Eric Schrock wrote:

1. Some sort of background process to proactively find errors on disks
   in use by ZFS.  This will be accomplished by a background scrubbing
   option, dependent on the block-rewriting work Matt and Mark are
   working on.  This will allow something like "zpool set scrub=2weeks",
   which will tell ZFS to "scrub my data at an interval such that all
   data is touched over a 2 week period".

Obviously, scrubbing and correcting "hard" errors that result in
ZFS checksum errors is very beneficial. However, it won't address the
case of "soft" errors when the disk returns correct data but
observes some problems reading it. There are at least two good reasons
to pay attention to these "soft" errors:

a) Preemptive detection and rewriting of partially defective but
   still correctable sectors may prevent future data loss. Thus,
   it improves perceived reliability of disk drives, which is
   especially important in the JBOD case (including a single-drive JBOD).

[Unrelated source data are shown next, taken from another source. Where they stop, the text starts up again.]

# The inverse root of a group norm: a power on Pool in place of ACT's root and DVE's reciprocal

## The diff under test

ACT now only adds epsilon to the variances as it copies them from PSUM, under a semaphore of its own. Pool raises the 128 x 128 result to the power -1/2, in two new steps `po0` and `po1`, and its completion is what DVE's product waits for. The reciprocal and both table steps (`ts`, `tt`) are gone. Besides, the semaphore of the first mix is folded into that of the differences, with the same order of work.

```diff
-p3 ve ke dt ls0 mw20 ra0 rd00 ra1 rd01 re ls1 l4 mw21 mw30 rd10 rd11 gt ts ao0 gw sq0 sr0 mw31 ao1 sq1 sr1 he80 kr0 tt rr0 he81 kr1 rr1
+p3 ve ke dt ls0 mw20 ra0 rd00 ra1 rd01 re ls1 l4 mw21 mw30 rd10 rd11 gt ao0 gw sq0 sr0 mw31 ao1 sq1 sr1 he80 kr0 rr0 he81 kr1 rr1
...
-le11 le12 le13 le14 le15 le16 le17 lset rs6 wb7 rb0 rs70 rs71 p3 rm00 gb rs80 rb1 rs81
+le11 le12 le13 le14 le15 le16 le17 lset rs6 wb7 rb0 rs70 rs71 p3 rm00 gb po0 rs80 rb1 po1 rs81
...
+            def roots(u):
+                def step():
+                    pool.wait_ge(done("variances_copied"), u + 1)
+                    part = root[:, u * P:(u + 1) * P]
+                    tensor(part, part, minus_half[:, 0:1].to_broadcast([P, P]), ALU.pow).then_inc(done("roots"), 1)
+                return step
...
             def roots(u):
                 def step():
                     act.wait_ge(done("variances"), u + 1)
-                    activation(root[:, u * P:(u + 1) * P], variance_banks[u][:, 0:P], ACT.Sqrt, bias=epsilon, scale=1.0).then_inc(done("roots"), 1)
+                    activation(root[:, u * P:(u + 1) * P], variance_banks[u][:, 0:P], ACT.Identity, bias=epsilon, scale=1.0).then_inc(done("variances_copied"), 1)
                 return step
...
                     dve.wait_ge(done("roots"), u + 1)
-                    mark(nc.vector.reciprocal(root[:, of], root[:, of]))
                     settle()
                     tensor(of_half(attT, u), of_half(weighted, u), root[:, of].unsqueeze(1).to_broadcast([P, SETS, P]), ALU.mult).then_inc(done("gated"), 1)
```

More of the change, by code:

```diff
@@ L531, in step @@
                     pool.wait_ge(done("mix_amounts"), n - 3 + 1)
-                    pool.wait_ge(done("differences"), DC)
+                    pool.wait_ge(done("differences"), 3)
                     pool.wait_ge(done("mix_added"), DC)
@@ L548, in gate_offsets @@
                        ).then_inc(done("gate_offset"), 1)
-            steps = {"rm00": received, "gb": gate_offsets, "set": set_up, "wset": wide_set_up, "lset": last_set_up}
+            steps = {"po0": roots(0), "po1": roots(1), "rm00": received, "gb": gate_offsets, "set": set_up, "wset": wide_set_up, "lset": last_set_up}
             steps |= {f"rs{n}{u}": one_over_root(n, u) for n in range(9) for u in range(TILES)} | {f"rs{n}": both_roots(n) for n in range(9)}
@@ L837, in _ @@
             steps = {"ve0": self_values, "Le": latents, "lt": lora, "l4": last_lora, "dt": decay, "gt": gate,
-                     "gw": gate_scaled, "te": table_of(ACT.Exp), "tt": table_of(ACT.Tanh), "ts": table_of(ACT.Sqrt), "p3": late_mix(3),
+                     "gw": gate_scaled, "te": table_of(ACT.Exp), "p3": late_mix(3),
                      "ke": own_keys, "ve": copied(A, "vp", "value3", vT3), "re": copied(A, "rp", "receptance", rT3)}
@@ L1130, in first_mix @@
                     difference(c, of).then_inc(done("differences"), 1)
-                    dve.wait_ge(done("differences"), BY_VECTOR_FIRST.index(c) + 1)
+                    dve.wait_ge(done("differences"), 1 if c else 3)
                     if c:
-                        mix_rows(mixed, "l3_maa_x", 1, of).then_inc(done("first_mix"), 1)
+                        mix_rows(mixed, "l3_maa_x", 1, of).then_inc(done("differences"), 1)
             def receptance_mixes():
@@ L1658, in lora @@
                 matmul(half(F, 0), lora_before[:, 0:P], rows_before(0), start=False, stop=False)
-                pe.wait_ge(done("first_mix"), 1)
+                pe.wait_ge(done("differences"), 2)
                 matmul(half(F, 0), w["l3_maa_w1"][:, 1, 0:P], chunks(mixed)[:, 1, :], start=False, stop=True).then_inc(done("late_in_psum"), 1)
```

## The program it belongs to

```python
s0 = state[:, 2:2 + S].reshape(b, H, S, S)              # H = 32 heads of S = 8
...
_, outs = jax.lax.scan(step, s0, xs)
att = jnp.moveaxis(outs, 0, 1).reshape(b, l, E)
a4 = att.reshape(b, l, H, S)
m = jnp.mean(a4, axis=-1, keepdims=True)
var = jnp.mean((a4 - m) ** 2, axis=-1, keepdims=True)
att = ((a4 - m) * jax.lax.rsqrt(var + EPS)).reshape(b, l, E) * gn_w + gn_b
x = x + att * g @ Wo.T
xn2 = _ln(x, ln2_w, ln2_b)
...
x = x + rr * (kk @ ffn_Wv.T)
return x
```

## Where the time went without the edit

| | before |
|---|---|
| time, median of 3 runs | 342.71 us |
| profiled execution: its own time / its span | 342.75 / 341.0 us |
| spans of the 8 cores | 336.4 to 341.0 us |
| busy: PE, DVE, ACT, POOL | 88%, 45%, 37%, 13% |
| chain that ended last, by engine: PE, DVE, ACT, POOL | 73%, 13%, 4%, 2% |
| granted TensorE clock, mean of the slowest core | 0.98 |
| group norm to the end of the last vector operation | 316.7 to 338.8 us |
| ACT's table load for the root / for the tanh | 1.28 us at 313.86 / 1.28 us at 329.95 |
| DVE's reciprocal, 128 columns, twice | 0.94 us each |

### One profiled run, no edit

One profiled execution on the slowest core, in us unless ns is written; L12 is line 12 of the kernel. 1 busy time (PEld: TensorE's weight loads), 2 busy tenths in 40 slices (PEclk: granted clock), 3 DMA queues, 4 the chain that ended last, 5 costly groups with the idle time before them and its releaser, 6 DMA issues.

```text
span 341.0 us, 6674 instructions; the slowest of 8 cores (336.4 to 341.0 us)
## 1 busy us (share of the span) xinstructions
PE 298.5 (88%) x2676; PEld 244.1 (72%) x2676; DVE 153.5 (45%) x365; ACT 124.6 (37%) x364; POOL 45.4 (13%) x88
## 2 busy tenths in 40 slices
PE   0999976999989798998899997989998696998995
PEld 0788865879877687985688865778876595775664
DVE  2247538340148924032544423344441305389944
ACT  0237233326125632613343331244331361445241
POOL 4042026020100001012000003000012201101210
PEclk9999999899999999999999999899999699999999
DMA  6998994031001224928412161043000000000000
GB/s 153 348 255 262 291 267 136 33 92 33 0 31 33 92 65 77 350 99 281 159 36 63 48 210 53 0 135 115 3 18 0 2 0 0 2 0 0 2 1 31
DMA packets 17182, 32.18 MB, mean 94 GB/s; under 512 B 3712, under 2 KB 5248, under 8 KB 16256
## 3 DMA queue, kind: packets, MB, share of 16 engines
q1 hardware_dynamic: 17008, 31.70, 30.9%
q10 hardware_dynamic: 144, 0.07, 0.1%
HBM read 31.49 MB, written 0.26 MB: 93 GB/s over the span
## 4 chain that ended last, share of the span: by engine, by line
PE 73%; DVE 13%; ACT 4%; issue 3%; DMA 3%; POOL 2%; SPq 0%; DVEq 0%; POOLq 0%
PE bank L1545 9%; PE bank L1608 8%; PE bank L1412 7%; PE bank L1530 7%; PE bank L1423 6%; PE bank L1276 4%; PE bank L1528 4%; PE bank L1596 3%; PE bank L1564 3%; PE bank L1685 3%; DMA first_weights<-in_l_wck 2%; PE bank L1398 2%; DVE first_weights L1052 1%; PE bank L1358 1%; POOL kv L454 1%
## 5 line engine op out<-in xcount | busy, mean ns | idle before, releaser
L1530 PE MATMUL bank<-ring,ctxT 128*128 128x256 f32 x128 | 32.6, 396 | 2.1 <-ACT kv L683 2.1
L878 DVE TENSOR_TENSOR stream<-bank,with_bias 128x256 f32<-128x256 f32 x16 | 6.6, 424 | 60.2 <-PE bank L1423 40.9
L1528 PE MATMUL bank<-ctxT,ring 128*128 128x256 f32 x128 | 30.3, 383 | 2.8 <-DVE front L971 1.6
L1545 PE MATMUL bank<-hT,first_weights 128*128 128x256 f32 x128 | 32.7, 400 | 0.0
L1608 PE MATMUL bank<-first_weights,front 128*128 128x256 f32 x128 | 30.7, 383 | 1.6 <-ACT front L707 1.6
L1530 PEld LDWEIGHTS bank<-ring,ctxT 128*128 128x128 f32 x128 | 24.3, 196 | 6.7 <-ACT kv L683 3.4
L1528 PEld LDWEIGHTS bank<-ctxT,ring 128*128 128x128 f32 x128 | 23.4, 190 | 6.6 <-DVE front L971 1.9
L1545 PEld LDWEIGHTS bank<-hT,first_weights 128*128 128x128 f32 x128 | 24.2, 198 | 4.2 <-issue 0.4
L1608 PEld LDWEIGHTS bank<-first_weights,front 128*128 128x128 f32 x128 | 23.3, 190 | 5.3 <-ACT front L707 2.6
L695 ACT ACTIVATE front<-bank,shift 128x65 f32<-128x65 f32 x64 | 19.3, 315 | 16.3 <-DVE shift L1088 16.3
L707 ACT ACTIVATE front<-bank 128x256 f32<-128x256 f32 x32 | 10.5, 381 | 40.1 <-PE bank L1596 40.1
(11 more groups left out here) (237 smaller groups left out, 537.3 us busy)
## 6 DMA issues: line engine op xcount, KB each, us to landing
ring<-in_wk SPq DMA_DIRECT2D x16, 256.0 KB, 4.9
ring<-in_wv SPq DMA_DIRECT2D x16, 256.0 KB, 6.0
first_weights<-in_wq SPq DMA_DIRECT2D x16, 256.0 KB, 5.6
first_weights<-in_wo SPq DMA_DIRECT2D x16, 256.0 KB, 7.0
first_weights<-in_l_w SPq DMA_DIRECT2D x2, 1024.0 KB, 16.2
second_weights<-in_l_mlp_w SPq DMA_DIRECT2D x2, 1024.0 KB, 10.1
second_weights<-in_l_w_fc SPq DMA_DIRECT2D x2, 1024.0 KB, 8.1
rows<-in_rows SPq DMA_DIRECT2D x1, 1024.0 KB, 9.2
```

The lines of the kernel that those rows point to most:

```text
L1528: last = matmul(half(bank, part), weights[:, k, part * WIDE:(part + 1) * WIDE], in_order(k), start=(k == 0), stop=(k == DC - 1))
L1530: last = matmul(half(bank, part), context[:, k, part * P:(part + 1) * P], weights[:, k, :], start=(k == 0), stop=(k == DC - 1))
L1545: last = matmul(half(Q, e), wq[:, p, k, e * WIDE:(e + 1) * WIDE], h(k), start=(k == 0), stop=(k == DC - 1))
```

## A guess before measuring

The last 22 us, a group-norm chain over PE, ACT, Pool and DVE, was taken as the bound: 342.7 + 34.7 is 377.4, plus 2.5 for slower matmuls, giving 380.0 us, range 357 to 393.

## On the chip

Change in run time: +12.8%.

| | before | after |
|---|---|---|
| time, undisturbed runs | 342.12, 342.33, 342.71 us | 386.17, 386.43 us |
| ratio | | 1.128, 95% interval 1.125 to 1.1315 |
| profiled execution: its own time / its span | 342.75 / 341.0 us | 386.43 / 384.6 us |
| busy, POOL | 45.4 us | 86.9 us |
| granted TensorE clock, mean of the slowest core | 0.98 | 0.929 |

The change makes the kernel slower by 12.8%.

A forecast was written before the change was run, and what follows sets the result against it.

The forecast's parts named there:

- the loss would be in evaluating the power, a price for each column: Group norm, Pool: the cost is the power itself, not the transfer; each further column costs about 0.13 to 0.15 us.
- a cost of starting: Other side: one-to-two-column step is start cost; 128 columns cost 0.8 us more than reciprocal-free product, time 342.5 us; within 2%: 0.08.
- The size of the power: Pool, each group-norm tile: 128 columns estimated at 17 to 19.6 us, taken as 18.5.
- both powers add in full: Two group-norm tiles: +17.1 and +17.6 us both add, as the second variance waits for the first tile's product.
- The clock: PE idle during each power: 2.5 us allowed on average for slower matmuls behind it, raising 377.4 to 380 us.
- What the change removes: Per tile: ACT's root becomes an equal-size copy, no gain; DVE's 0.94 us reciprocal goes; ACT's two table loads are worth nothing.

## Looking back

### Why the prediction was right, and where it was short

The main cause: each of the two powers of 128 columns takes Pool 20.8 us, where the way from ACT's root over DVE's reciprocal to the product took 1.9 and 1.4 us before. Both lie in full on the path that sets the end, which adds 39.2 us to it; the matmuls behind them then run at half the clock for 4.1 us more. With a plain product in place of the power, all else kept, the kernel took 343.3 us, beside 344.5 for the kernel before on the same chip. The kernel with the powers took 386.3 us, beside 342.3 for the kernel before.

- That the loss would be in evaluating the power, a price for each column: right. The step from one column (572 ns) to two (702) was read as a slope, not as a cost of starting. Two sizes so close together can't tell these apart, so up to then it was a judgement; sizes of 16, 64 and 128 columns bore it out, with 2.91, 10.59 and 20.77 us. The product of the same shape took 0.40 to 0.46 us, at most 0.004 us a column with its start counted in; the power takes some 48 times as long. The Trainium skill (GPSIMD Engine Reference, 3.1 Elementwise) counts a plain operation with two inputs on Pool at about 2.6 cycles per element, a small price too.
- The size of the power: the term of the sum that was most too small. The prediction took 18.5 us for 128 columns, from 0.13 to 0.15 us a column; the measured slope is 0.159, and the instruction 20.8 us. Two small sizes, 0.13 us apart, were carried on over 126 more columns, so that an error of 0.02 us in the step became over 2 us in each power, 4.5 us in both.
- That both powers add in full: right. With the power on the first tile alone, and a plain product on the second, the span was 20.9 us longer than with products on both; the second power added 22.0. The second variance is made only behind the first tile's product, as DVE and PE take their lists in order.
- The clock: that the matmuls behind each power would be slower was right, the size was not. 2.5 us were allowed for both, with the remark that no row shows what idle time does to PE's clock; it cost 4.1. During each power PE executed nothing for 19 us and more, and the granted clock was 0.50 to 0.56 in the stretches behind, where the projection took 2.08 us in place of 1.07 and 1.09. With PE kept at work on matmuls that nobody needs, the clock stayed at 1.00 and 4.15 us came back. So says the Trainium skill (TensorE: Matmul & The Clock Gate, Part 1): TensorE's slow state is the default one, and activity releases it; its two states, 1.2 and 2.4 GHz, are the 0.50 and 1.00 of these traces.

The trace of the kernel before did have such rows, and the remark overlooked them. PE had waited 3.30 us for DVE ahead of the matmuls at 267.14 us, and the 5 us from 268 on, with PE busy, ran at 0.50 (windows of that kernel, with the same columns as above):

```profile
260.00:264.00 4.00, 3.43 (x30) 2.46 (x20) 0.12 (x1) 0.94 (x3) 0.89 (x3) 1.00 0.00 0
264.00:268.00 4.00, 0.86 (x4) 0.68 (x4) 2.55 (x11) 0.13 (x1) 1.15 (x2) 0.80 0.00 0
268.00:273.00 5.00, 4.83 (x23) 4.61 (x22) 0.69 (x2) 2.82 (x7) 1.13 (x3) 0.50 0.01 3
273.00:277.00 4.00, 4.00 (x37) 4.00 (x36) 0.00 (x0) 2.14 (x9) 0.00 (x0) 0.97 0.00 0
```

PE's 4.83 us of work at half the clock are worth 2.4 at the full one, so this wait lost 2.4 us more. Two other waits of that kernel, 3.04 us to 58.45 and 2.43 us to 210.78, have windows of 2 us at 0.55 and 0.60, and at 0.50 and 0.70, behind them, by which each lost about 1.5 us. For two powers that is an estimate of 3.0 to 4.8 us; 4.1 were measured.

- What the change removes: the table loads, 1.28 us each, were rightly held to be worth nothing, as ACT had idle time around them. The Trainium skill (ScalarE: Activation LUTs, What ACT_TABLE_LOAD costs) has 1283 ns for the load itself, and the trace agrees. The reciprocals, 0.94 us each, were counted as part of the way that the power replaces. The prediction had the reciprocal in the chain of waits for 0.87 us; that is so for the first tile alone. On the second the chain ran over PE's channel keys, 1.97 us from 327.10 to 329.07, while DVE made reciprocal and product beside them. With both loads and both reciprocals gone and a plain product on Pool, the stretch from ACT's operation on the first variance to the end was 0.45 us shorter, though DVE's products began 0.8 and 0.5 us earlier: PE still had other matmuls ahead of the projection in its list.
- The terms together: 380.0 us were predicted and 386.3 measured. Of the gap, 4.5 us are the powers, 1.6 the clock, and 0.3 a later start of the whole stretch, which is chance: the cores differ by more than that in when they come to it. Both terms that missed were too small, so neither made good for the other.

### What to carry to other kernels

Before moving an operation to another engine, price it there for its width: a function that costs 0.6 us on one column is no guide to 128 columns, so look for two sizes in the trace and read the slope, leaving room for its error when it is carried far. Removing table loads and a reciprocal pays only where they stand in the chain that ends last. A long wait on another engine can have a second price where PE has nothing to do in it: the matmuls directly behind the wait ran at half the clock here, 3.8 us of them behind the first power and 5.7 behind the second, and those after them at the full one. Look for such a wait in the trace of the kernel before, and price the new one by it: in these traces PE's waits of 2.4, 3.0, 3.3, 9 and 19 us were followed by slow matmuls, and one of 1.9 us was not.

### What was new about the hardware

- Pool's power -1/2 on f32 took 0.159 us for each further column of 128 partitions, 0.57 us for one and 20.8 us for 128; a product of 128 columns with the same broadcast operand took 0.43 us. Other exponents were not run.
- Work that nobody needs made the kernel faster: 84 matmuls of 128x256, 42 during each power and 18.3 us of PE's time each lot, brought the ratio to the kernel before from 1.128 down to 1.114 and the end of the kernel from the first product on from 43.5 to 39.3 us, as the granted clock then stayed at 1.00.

b) It is not uncommon for such successful reads of partially defective
   media to happen only after several retries. It is somewhat unfortunate
   that there is no simple way to tell the drive how many times to retry.
   Firmware in ATA/SATA drives, used predominantly in single-disk PCs,
   will typically do a heroic effort to retrieve the data. It will
   make numerous attempts to reposition the actuator, recalibrate the
   head current, etc. It can take up to 20-40 seconds! Such strategy
   is reasonable for a desktop PC but in it happens in an busy
   enterprise file server it results in a temporary availability loss
   (the drive freezes for up 20-40 seconds every time you try to
   read this sector). Also, this strategy does not make any sense if
   a RAID group in which the drive participates has redundant data
   elsewhere, which is why SCSI/FC drives give up after a few retries.

One can detect (and repair) such problematic areas on disk by monitoring
the  SMART counters during scrubbing, and/or by monitoring physical
read timings (looking for abnormally slow ones).